All of the records must be repeated exactly as they read.

(Items from a data source)
* * *
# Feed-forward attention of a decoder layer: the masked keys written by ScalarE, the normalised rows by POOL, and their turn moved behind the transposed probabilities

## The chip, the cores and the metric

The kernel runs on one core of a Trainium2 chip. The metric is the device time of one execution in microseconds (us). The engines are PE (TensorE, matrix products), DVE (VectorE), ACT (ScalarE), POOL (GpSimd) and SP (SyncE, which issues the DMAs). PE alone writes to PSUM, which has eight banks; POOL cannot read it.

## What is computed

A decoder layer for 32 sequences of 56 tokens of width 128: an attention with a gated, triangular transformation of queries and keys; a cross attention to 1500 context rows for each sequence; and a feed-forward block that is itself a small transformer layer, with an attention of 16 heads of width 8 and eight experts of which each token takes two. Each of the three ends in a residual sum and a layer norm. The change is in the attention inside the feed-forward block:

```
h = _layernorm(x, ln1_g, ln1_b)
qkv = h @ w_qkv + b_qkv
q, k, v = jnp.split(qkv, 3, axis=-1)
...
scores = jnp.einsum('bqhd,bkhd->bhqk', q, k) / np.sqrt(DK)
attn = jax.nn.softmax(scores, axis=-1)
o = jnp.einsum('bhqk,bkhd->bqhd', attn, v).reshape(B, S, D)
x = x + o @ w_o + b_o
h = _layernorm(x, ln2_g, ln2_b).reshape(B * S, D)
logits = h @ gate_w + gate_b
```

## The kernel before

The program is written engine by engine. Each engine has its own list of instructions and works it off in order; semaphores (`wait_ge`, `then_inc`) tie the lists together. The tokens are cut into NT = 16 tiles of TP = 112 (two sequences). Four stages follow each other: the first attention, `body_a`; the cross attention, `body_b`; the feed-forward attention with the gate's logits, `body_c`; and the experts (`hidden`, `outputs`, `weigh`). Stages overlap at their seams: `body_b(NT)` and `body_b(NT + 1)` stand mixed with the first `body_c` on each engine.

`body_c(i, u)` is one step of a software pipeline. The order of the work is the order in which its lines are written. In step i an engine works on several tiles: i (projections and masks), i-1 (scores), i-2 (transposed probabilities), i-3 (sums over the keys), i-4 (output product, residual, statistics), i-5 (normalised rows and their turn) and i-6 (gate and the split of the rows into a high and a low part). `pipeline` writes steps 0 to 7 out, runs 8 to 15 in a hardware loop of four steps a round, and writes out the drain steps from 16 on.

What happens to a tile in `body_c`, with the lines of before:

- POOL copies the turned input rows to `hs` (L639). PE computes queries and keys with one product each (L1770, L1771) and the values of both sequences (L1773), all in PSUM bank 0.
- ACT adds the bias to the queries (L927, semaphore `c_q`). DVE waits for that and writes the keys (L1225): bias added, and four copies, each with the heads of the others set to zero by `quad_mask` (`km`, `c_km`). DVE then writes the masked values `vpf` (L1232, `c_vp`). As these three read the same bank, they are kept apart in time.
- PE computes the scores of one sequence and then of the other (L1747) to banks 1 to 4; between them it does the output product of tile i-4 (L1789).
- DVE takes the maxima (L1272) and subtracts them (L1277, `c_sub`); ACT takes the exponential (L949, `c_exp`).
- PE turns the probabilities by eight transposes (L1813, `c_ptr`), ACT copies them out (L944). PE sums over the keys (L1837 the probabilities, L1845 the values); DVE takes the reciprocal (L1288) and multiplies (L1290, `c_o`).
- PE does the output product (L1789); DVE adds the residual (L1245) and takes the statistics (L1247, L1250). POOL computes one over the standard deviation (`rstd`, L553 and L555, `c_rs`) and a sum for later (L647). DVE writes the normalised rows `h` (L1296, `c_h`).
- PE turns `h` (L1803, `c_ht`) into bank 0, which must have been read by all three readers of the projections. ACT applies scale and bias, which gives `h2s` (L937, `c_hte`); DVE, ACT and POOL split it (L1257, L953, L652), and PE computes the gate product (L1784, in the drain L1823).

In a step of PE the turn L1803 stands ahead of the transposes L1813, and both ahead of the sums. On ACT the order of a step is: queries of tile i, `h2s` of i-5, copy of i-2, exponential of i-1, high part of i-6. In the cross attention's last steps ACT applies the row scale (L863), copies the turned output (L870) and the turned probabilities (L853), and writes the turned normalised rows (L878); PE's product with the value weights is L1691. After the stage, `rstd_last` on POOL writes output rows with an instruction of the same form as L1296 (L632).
* * *
RESULT FOR THIS TASK:
# Feed-forward attention of a decoder layer: the masked keys written by ScalarE, the normalised rows by POOL, and their turn moved behind the transposed probabilities

## The chip, the cores and the metric

The kernel runs on one core of a Trainium2 chip. The metric is the device time of one execution in microseconds (us). The engines are PE (TensorE, matrix products), DVE (VectorE), ACT (ScalarE), POOL (GpSimd) and SP (SyncE, which issues the DMAs). PE alone writes to PSUM, which has eight banks; POOL cannot read it.

## What is computed

A decoder layer for 32 sequences of 56 tokens of width 128: an attention with a gated, triangular transformation of queries and keys; a cross attention to 1500 context rows for each sequence; and a feed-forward block that is itself a small transformer layer, with an attention of 16 heads of width 8 and eight experts of which each token takes two. Each of the three ends in a residual sum and a layer norm. The change is in the attention inside the feed-forward block:

```
h = _layernorm(x, ln1_g, ln1_b)
qkv = h @ w_qkv + b_qkv
q, k, v = jnp.split(qkv, 3, axis=-1)
...
scores = jnp.einsum('bqhd,bkhd->bhqk', q, k) / np.sqrt(DK)
attn = jax.nn.softmax(scores, axis=-1)
o = jnp.einsum('bhqk,bkhd->bqhd', attn, v).reshape(B, S, D)
x = x + o @ w_o + b_o
h = _layernorm(x, ln2_g, ln2_b).reshape(B * S, D)
logits = h @ gate_w + gate_b
```

## The kernel before

The program is written engine by engine. Each engine has its own list of instructions and works it off in order; semaphores (`wait_ge`, `then_inc`) tie the lists together. The tokens are cut into NT = 16 tiles of TP = 112 (two sequences). Four stages follow each other: the first attention, `body_a`; the cross attention, `body_b`; the feed-forward attention with the gate's logits, `body_c`; and the experts (`hidden`, `outputs`, `weigh`). Stages overlap at their seams: `body_b(NT)` and `body_b(NT + 1)` stand mixed with the first `body_c` on each engine.

`body_c(i, u)` is one step of a software pipeline. The order of the work is the order in which its lines are written. In step i an engine works on several tiles: i (projections and masks), i-1 (scores), i-2 (transposed probabilities), i-3 (sums over the keys), i-4 (output product, residual, statistics), i-5 (normalised rows and their turn) and i-6 (gate and the split of the rows into a high and a low part). `pipeline` writes steps 0 to 7 out, runs 8 to 15 in a hardware loop of four steps a round, and writes out the drain steps from 16 on.

What happens to a tile in `body_c`, with the lines of before:

- POOL copies the turned input rows to `hs` (L639). PE computes queries and keys with one product each (L1770, L1771) and the values of both sequences (L1773), all in PSUM bank 0.
- ACT adds the bias to the queries (L927, semaphore `c_q`). DVE waits for that and writes the keys (L1225): bias added, and four copies, each with the heads of the others set to zero by `quad_mask` (`km`, `c_km`). DVE then writes the masked values `vpf` (L1232, `c_vp`). As these three read the same bank, they are kept apart in time.
- PE computes the scores of one sequence and then of the other (L1747) to banks 1 to 4; between them it does the output product of tile i-4 (L1789).
- DVE takes the maxima (L1272) and subtracts them (L1277, `c_sub`); ACT takes the exponential (L949, `c_exp`).
- PE turns the probabilities by eight transposes (L1813, `c_ptr`), ACT copies them out (L944). PE sums over the keys (L1837 the probabilities, L1845 the values); DVE takes the reciprocal (L1288) and multiplies (L1290, `c_o`).
- PE does the output product (L1789); DVE adds the residual (L1245) and takes the statistics (L1247, L1250). POOL computes one over the standard deviation (`rstd`, L553 and L555, `c_rs`) and a sum for later (L647). DVE writes the normalised rows `h` (L1296, `c_h`).
- PE turns `h` (L1803, `c_ht`) into bank 0, which must have been read by all three readers of the projections. ACT applies scale and bias, which gives `h2s` (L937, `c_hte`); DVE, ACT and POOL split it (L1257, L953, L652), and PE computes the gate product (L1784, in the drain L1823).

In a step of PE the turn L1803 stands ahead of the transposes L1813, and both ahead of the sums. On ACT the order of a step is: queries of tile i, `h2s` of i-5, copy of i-2, exponential of i-1, high part of i-6. In the cross attention's last steps ACT applies the row scale (L863), copies the turned output (L870) and the turned probabilities (L853), and writes the turned normalised rows (L878); PE's product with the value weights is L1691. After the stage, `rstd_last` on POOL writes output rows with an instruction of the same form as L1296 (L632).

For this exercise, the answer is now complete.